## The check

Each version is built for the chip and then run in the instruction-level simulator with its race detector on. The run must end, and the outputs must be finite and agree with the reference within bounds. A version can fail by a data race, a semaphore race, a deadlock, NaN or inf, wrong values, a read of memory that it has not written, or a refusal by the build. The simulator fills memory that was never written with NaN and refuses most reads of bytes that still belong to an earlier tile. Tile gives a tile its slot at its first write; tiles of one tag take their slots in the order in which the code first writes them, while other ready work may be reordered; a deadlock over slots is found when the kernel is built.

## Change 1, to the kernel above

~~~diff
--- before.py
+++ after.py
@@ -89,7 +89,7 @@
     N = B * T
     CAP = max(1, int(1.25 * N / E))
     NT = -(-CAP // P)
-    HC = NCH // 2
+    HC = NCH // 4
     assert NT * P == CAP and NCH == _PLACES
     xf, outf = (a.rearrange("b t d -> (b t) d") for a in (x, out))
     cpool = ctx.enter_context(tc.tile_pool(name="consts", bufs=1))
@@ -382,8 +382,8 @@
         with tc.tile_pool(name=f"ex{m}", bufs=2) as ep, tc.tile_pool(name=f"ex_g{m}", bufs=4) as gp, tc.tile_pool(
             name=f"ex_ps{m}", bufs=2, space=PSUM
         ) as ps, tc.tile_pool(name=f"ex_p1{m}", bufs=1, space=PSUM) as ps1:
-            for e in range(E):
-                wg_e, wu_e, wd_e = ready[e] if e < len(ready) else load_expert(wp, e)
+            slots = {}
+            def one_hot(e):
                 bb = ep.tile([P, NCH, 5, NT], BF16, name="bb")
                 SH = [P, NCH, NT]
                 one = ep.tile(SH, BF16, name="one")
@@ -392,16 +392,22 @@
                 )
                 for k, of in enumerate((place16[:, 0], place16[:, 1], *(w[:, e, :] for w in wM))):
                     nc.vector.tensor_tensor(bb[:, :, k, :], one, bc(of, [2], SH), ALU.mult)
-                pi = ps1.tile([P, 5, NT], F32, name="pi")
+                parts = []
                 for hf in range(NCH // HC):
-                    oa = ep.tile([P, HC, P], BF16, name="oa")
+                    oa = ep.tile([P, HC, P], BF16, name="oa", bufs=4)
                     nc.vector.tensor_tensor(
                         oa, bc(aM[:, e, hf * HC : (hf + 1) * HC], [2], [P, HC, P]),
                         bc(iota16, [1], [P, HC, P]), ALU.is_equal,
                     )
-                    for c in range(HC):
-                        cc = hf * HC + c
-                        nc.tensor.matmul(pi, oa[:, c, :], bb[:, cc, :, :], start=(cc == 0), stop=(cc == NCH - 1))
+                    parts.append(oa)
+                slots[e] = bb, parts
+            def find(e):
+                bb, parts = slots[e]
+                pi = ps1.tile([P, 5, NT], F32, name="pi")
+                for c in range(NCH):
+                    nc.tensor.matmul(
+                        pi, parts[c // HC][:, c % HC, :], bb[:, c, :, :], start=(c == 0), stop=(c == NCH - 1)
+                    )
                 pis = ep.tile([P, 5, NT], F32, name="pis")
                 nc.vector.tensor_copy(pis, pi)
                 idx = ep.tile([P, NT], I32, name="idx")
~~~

What the task asks: Please transcribe the entire listing precisely.

Reply:
## The check

Each version is built for the chip and then run in the instruction-level simulator with its race detector on. The run must end, and the outputs must be finite and agree with the reference within bounds. A version can fail by a data race, a semaphore race, a deadlock, NaN or inf, wrong values, a read of memory that it has not written, or a refusal by the build. The simulator fills memory that was never written with NaN and refuses most reads of bytes that still belong to an earlier tile. Tile gives a tile its slot at its first write; tiles of one tag take their slots in the order in which the code first writes them, while other ready work may be reordered; a deadlock over slots is found when the kernel is built.

## Change 1, to the kernel above

~~~diff
--- before.py
+++ after.py
@@ -89,7 +89,7 @@
     N = B * T
     CAP = max(1, int(1.25 * N / E))
     NT = -(-CAP // P)
-    HC = NCH // 2
+    HC = NCH // 4
     assert NT * P == CAP and NCH == _PLACES
     xf, outf = (a.rearrange("b t d -> (b t) d") for a in (x, out))
     cpool = ctx.enter_context(tc.tile_pool(name="consts", bufs=1))
@@ -382,8 +382,8 @@
         with tc.tile_pool(name=f"ex{m}", bufs=2) as ep, tc.tile_pool(name=f"ex_g{m}", bufs=4) as gp, tc.tile_pool(
             name=f"ex_ps{m}", bufs=2, space=PSUM
         ) as ps, tc.tile_pool(name=f"ex_p1{m}", bufs=1, space=PSUM) as ps1:
-            for e in range(E):
-                wg_e, wu_e, wd_e = ready[e] if e < len(ready) else load_expert(wp, e)
+            slots = {}
+            def one_hot(e):
                 bb = ep.tile([P, NCH, 5, NT], BF16, name="bb")
                 SH = [P, NCH, NT]
                 one = ep.tile(SH, BF16, name="one")
@@ -392,16 +392,22 @@
                 )
                 for k, of in enumerate((place16[:, 0], place16[:, 1], *(w[:, e, :] for w in wM))):
                     nc.vector.tensor_tensor(bb[:, :, k, :], one, bc(of, [2], SH), ALU.mult)
-                pi = ps1.tile([P, 5, NT], F32, name="pi")
+                parts = []
                 for hf in range(NCH // HC):
-                    oa = ep.tile([P, HC, P], BF16, name="oa")
+                    oa = ep.tile([P, HC, P], BF16, name="oa", bufs=4)
                     nc.vector.tensor_tensor(
                         oa, bc(aM[:, e, hf * HC : (hf + 1) * HC], [2], [P, HC, P]),
                         bc(iota16, [1], [P, HC, P]), ALU.is_equal,
                     )
-                    for c in range(HC):
-                        cc = hf * HC + c
-                        nc.tensor.matmul(pi, oa[:, c, :], bb[:, cc, :, :], start=(cc == 0), stop=(cc == NCH - 1))
+                    parts.append(oa)
+                slots[e] = bb, parts
+            def find(e):
+                bb, parts = slots[e]
+                pi = ps1.tile([P, 5, NT], F32, name="pi")
+                for c in range(NCH):
+                    nc.tensor.matmul(
+                        pi, parts[c // HC][:, c % HC, :], bb[:, c, :, :], start=(c == 0), stop=(c == NCH - 1)
+                    )
                 pis = ep.tile([P, 5, NT], F32, name="pis")
                 nc.vector.tensor_copy(pis, pi)
                 idx = ep.tile([P, NT], I32, name="idx")
~~~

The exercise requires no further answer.